Pandemic Tracking via Mobile – Part 2
The Japan Times picked up on this thread, regarding the use of mobile phones to manage pandemics, with details of a funding proposal to the Ministry of Communications. Basically a disease-tracking system using GPS, the SoftBank subsidiary plans to run an initial pilot by outfitting 1,000 elementary school students with handsets to trial the program. This is one of several dozen approved funding proposals and, as we mentioned earlier, a natural attention grabber considering the combination of recent panics and predictable privacy issues.
“The number of people infected by such a disease quickly doubles, triples and quadruples as it spreads.

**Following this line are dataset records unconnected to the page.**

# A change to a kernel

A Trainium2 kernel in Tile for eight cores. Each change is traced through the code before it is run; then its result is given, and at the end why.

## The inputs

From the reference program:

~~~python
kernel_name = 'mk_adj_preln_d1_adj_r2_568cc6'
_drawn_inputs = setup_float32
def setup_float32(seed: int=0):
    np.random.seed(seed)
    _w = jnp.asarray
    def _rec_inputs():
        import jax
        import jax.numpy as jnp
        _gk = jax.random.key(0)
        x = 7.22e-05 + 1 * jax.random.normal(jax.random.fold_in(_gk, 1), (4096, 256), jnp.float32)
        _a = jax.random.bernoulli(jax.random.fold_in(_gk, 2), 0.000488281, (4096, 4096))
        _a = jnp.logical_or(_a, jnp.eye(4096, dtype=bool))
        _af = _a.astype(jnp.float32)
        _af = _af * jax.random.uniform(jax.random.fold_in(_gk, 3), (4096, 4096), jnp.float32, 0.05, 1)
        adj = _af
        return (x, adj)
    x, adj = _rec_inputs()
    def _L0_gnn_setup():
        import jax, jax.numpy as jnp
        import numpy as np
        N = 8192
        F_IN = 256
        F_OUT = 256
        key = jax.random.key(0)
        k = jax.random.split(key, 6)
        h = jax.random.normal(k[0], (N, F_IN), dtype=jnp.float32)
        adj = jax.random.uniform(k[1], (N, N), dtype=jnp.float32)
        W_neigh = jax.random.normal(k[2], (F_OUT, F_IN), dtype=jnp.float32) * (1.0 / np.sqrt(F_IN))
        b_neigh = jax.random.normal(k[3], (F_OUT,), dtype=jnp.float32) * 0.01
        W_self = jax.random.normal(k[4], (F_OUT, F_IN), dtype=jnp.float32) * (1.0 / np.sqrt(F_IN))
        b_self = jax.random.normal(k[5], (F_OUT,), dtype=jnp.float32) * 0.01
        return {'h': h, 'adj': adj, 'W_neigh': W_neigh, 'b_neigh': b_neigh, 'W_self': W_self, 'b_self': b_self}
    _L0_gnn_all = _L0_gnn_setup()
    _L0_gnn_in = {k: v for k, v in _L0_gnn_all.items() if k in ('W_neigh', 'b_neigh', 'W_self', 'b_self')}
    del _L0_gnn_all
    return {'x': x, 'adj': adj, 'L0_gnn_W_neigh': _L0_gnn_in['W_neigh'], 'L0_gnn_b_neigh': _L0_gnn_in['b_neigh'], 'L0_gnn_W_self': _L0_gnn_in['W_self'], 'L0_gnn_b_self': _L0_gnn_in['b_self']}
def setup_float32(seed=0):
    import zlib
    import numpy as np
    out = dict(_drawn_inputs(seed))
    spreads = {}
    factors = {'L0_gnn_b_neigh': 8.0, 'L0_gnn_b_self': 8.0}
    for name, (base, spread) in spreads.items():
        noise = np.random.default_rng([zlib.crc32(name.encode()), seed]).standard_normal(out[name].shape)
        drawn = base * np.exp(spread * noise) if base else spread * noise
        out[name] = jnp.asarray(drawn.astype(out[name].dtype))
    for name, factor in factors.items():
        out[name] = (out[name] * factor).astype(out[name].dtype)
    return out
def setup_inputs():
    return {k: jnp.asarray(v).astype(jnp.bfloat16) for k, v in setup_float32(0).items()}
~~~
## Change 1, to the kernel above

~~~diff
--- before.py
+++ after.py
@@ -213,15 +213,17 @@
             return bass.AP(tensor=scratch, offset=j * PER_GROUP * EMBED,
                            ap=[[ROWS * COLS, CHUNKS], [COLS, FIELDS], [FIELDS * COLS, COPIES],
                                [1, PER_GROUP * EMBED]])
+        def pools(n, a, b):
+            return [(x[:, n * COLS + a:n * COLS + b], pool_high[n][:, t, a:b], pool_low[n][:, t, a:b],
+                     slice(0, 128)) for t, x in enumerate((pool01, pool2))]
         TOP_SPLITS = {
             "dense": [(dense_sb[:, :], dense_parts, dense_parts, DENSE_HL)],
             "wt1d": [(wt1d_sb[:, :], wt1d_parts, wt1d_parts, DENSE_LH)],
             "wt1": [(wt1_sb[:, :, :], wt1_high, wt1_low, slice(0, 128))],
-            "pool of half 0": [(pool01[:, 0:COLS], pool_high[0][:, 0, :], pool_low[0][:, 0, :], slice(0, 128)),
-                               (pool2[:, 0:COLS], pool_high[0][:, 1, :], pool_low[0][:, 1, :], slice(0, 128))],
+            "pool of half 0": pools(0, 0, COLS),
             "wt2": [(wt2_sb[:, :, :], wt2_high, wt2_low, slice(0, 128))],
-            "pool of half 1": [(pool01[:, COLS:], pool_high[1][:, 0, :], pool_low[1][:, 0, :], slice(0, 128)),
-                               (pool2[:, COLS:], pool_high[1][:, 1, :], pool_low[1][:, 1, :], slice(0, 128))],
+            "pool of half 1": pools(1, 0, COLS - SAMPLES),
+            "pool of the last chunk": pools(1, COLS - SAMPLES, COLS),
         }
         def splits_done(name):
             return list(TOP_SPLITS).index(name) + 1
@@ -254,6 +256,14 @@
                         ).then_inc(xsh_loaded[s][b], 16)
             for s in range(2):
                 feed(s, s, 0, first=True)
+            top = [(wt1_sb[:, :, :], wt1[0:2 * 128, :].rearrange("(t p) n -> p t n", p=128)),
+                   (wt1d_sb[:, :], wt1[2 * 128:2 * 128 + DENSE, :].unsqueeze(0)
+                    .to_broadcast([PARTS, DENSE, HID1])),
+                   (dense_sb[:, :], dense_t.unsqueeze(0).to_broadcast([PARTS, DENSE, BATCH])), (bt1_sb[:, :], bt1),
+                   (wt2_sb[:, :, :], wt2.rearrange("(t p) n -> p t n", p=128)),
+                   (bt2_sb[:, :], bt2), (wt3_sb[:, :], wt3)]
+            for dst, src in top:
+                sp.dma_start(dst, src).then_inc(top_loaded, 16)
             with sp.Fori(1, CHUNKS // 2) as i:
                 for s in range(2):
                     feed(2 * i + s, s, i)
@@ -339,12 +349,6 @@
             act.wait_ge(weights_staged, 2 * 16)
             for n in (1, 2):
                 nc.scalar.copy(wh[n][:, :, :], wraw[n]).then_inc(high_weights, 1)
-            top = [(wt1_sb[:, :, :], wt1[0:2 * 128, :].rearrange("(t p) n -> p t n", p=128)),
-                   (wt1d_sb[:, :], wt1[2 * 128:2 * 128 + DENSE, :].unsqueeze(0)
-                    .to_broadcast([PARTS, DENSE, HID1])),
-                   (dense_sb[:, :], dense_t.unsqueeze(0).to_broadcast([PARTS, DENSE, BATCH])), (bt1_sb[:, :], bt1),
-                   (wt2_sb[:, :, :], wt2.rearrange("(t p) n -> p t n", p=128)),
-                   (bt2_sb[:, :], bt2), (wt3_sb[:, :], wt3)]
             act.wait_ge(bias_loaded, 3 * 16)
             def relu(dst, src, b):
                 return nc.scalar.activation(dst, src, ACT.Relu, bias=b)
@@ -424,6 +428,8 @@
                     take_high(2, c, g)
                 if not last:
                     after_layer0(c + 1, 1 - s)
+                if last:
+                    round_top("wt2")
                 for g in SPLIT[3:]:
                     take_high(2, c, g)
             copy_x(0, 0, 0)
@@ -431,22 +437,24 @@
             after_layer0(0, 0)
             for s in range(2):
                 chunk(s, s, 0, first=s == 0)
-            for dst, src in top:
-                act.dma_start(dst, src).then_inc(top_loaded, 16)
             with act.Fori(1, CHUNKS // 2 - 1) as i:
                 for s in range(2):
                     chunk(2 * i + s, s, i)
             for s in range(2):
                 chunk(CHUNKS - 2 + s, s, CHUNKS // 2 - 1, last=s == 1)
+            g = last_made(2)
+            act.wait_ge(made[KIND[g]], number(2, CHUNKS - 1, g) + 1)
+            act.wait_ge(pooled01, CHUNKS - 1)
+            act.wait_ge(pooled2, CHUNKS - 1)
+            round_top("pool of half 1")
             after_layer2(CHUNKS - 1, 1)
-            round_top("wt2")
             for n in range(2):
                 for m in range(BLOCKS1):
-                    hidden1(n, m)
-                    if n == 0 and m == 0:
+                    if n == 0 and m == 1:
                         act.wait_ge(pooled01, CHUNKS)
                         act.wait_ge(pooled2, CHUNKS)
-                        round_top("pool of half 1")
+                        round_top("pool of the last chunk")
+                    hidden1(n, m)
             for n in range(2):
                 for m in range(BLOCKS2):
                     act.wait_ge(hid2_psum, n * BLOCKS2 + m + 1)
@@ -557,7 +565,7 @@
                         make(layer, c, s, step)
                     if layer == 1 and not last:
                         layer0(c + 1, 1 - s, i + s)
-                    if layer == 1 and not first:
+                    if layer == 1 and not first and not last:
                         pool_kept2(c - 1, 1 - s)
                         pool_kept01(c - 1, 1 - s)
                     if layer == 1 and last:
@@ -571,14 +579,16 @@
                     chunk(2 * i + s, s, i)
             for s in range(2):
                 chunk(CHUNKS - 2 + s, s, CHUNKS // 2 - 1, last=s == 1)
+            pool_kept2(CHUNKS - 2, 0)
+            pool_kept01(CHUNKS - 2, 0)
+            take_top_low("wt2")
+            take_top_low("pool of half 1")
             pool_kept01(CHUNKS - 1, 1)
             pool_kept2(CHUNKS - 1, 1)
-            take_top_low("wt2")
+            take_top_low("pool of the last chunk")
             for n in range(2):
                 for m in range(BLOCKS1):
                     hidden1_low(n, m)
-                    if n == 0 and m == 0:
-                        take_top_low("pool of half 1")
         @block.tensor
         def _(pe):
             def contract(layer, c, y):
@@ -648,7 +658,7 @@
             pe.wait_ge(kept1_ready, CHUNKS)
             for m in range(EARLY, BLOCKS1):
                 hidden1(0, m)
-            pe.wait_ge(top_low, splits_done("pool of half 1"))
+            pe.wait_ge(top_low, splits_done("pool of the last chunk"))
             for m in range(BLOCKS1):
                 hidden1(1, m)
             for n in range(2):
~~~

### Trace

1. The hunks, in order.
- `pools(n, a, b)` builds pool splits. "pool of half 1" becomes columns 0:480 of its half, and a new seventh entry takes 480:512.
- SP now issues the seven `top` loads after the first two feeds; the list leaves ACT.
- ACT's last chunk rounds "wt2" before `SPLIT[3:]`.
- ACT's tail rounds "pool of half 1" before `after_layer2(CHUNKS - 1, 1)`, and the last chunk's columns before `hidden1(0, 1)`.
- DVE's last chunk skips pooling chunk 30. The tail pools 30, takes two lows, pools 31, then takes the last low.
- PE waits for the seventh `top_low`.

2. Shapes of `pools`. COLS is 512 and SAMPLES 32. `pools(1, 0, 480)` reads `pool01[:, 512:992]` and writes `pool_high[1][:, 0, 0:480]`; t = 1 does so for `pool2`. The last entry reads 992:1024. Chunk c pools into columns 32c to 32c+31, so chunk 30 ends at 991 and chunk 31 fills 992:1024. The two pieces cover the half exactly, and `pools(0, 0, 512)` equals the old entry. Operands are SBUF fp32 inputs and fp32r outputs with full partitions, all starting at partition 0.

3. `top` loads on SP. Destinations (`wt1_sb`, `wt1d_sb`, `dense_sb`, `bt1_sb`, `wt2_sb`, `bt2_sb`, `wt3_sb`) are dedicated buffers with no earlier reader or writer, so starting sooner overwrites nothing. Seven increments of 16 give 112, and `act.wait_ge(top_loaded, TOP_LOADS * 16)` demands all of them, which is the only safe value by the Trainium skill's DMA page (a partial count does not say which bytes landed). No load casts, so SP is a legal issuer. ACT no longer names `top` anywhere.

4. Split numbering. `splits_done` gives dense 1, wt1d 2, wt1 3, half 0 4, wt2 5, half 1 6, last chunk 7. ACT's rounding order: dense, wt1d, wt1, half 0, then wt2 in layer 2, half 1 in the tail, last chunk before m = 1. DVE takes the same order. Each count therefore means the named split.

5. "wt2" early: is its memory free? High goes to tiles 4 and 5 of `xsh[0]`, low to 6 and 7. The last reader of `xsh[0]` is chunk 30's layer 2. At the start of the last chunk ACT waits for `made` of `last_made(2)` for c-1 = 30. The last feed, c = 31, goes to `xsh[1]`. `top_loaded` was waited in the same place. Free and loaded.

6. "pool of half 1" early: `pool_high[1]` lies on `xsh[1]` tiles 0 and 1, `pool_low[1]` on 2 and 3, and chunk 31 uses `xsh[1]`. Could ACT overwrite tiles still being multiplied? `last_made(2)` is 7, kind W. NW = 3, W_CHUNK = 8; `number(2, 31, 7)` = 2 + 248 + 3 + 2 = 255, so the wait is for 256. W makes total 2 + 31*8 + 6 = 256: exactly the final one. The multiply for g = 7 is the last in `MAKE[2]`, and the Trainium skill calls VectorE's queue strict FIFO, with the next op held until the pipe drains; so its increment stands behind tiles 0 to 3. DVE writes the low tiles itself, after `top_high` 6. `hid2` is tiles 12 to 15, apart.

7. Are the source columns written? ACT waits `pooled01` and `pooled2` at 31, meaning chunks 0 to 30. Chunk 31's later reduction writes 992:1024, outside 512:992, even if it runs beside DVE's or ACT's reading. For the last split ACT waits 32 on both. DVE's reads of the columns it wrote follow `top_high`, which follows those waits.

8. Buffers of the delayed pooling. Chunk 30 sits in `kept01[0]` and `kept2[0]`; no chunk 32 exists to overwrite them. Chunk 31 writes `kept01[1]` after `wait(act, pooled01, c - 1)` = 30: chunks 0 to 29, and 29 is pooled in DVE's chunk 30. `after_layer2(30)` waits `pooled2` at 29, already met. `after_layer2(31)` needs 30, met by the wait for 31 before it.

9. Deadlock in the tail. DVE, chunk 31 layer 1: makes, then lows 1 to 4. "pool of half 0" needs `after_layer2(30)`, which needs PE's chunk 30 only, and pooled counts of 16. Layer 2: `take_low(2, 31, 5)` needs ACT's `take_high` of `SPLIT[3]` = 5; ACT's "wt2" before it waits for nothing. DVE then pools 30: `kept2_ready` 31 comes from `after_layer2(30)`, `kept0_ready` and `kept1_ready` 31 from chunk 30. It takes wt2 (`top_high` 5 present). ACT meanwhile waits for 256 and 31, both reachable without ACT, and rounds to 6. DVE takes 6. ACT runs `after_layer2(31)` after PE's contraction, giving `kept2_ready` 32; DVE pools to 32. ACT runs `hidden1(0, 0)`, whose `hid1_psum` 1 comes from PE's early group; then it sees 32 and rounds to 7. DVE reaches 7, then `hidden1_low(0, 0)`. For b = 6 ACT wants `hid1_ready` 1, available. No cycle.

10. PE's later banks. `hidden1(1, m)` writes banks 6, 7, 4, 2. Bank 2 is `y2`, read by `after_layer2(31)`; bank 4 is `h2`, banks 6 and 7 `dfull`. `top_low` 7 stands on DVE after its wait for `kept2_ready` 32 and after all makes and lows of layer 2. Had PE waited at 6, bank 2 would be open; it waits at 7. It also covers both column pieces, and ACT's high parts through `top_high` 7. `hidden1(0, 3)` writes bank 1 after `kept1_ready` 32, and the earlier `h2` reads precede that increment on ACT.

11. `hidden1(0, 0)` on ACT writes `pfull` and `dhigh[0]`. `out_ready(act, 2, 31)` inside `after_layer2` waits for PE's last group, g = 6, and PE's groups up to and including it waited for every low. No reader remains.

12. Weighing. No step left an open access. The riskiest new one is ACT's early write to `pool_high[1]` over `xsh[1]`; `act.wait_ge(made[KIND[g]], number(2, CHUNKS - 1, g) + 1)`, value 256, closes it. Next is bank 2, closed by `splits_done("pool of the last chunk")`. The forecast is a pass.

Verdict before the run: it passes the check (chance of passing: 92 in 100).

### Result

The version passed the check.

If this rate is decreased by even a small amount, it has a big effect in keeping the overall outbreak in check,” said Masato Takahashi, who works on infrastructure strategy at Softbank.
He demonstrates with a calculation: If an infected person makes about three more people sick per day, and each newly infected person then makes another three people sick, on the 10th day about 60,000 people would catch the disease. If each sick person instead infected two people a day, on the 10th day about 1,000 people would get sick.
Interesting target on the youth angle, plays into the parents concerns and has added bonus of the next-gen. growing up with these activities as a natural part of life. We’re digging for more deets on MIC’s decision for this and other proposals.